Baynam Gareth, Broley Stephanie, Bauskis Alicia, Pachter Nicholas, McKenzie Fiona, Townshend Sharron, Slee Jennie, Kiraly-Borri Cathy, Vasudevan Anand, Hawkins Anne, Schofield Lyn, Helmholz Petra, Palmer Richard, Kung Stefanie, Walker Caroline E, Molster Caron, Lewis Barry, Mina Kym, Beilby John, Pathak Gargi, Poulton Cathryn, Groza Tudor, Zankl Andreas, Roscioli Tony, Dinger Marcel E, Mattick John S, Gahl William, Groft Stephen, Tifft Cynthia, Taruscio Domenica, Lasko Paul, Kosaki Kenjiro, Wilhelm Helene, Melegh Bela, Carapetis Jonathan, Jana Sayanta, Chaney Gervase, Johns Allison, Owen Peter Wynn, Daly Frank, Weeramanthri Tarun, Dawkins Hugh, Goldblatt Jack
Genetic Services of Western Australia, Department of Health, Government of Western Australia, Perth, WA, Australia.
School of Paediatrics and Child Health, University of Western Australia, Perth, WA, Australia.
Orphanet J Rare Dis. 2017 May 3;12(1):83. doi: 10.1186/s13023-017-0619-z.

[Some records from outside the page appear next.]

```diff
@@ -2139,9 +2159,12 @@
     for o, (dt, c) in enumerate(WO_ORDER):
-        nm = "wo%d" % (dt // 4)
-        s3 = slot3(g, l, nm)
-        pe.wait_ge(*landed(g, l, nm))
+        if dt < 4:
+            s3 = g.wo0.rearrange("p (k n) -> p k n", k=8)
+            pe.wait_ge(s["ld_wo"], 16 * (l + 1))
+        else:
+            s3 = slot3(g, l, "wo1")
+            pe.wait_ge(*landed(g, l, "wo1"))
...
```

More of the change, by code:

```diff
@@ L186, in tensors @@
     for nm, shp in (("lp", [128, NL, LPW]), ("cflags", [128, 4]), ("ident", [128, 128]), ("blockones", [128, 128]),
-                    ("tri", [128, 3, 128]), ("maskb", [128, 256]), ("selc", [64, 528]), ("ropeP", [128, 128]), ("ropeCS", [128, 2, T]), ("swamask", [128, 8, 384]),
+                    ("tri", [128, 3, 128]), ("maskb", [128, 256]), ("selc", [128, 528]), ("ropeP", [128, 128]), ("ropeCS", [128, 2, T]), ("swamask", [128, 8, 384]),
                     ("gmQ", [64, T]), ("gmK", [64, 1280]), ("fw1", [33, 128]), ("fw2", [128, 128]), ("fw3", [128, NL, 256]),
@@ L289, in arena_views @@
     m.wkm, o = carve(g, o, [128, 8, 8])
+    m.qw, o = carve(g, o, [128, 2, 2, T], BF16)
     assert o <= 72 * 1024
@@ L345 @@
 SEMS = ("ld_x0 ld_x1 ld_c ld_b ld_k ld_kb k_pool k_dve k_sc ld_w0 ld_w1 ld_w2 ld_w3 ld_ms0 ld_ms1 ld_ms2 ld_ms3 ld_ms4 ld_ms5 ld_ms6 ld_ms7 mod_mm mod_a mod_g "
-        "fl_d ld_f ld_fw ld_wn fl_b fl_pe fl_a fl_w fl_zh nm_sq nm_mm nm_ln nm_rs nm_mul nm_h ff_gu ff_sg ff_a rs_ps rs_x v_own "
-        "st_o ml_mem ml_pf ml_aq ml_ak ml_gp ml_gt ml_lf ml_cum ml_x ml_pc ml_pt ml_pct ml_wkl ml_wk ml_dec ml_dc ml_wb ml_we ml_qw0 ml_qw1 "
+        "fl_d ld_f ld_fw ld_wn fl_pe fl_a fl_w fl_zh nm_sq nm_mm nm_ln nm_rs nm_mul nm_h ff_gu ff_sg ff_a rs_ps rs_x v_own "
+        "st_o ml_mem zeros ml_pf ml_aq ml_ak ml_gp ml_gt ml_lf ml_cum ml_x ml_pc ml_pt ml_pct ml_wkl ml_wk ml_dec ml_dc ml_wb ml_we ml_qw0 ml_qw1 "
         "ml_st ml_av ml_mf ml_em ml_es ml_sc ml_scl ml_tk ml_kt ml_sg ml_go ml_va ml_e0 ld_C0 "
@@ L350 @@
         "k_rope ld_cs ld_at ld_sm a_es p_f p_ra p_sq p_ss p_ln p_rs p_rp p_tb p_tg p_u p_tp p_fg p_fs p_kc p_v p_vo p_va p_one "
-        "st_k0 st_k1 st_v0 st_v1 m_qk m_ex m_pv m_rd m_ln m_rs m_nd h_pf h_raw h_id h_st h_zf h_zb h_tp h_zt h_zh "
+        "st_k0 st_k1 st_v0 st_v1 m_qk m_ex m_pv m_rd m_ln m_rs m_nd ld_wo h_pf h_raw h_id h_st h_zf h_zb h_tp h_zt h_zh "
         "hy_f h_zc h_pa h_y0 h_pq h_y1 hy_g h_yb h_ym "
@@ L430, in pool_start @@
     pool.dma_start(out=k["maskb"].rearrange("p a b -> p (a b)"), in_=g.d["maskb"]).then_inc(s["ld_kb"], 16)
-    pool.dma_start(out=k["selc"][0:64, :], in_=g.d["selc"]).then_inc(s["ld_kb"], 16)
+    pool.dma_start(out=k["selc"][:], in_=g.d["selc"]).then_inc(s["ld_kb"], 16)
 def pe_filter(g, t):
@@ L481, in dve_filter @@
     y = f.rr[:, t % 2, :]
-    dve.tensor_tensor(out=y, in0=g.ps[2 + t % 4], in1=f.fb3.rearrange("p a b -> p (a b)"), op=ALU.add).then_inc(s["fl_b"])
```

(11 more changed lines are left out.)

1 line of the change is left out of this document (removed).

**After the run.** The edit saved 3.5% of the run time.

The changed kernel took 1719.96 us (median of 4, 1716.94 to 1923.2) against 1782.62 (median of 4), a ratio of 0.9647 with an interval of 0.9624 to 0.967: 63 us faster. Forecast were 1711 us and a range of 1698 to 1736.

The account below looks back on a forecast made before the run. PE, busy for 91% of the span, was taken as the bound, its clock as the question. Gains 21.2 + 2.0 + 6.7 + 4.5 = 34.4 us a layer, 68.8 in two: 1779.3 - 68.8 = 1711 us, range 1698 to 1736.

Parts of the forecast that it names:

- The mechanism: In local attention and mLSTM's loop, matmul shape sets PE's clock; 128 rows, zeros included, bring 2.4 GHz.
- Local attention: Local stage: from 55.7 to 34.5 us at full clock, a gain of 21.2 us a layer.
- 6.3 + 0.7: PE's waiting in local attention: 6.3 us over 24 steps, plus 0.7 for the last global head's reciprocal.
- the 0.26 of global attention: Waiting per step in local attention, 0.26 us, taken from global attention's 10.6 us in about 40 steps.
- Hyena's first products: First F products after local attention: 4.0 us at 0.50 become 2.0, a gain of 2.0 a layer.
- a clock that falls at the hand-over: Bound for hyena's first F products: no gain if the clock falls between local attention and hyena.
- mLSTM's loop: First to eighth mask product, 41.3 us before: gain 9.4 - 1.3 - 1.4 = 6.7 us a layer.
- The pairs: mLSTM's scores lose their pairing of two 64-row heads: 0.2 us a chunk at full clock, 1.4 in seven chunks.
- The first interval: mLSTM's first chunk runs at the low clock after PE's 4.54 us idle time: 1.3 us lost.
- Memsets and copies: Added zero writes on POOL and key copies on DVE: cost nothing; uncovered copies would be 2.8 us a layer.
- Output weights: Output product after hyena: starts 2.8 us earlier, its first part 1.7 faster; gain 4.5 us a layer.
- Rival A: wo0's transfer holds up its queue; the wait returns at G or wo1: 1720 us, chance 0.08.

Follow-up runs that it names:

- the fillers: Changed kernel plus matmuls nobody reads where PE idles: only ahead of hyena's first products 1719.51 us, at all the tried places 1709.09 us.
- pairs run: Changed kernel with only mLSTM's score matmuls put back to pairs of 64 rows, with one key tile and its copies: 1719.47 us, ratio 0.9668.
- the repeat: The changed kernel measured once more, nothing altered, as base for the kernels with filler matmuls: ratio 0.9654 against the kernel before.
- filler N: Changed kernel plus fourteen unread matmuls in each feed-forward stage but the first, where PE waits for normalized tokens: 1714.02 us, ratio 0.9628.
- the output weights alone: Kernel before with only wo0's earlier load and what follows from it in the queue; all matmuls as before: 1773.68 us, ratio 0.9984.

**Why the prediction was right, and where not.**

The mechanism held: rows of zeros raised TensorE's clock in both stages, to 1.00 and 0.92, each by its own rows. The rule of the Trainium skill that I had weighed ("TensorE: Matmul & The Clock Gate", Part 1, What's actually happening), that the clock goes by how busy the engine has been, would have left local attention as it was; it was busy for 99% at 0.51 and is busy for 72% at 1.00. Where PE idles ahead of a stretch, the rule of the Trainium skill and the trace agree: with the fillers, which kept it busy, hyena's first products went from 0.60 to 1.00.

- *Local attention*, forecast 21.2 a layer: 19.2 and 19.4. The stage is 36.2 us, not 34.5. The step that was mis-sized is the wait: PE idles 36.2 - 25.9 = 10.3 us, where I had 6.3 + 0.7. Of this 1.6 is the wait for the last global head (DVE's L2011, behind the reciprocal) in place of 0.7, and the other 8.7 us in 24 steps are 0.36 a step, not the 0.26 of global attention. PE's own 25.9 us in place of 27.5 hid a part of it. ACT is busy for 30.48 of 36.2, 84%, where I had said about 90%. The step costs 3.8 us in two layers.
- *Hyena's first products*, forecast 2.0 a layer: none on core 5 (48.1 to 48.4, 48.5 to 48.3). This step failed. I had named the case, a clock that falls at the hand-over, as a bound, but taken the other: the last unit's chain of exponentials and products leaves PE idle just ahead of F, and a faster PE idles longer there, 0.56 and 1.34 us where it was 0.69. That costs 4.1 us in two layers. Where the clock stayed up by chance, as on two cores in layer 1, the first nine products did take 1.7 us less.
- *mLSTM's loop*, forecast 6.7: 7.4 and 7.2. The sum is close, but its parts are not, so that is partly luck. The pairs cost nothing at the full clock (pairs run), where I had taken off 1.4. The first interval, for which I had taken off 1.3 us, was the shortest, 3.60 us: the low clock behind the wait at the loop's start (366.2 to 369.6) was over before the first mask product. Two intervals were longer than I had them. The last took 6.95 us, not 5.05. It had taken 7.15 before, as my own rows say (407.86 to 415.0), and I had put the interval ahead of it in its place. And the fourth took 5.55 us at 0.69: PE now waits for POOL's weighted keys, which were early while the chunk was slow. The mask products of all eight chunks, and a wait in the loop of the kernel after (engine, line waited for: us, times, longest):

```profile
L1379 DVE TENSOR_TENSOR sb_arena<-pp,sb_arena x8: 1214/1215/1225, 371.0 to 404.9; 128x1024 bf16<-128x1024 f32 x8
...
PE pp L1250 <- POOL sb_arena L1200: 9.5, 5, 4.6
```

New approaches are required to address the needs of complex undiagnosed diseases patients. These approaches include clinical genomic diagnostic pipelines, utilizing intra- and multi-disciplinary platforms, as well as specialty-specific genomic clinics. Both are advancing diagnostic rates. However, complementary cross-disciplinary approaches are also critical to address those patients with multisystem disorders who traverse the bounds of multiple specialties and remain undiagnosed despite existing intra-specialty and genomic-focused approaches. The diagnostic possibilities of undiagnosed diseases include genetic and non-genetic conditions. The focus on genetic diseases addresses some of these disorders, however a cross-disciplinary approach is needed that also simultaneously addresses other disorder types. Herein, we describe the initiation and summary outcomes of a public health system approach for complex undiagnosed patients - the Undiagnosed Diseases Program-Western Australia (UDP-WA).
Briefly the UDP-WA is: i) one of a complementary suite of approaches that is being delivered within health service, and with community engagement, to address the needs of those with severe undiagnosed diseases; ii) delivered within a public health system to support equitable access to health care, including for those from remote and regional areas; iii) providing diagnoses and improved patient care; iv) delivering a platform for in-service and real time genomic and phenomic education for clinicians that traverses a diverse range of specialties; v) retaining and recapturing clinical expertise; vi) supporting the education of junior and more senior medical staff; vii) designed to integrate with clinical translational research; and viii) is supporting greater connectedness for patients, families and medical staff.
The UDP-WA has been initiated in the public health system to complement existing clinical genomic approaches; it has been targeted to those with a specific diagnostic need, and initiated by redirecting existing clinical and financial resources. The UDP-WA supports the provision of equitable and sustainable diagnostics and simultaneously supports capacity building in clinical care and translational research, for those with undiagnosed, typically rare, conditions.
需要新方法来满足复杂未确诊疾病患者的需求。这些方法包括临床基因组诊断流程,利用跨学科和多学科平台,以及特定专科的基因组诊所。两者都在提高诊断率。然而,互补的跨学科方法对于解决那些患有多系统疾病的患者也至关重要,这些患者跨越多个专科界限,尽管有现有的专科内和以基因组为重点的方法,但仍未得到诊断。未确诊疾病的诊断可能性包括遗传和非遗传疾病。对遗传疾病的关注解决了其中一些疾病,但需要一种跨学科方法,同时也能解决其他疾病类型。在此,我们描述了一种针对复杂未确诊患者的公共卫生系统方法——西澳大利亚未确诊疾病项目(UDP-WA)的启动和总结结果。
简而言之,UDP-WA是:i)在卫生服务机构内并通过社区参与实施的一套互补方法之一,以满足患有严重未确诊疾病者的需求;ii)在公共卫生系统内实施,以支持公平获得医疗保健,包括偏远和地区的患者;iii)提供诊断并改善患者护理;iv)为跨多个专科的临床医生提供在职和实时基因组学和表型组学教育平台;v)保留和重新获得临床专业知识;vi)支持初级和高级医务人员的教育;vii)旨在与临床转化研究相结合;viii)支持患者、家庭和医务人员之间建立更紧密的联系。
UDP-WA已在公共卫生系统中启动,以补充现有的临床基因组方法;它针对有特定诊断需求的人群,并通过重新分配现有的临床和财政资源启动。UDP-WA支持提供公平和可持续的诊断,同时支持针对未确诊的、通常罕见疾病患者的临床护理和转化研究能力建设。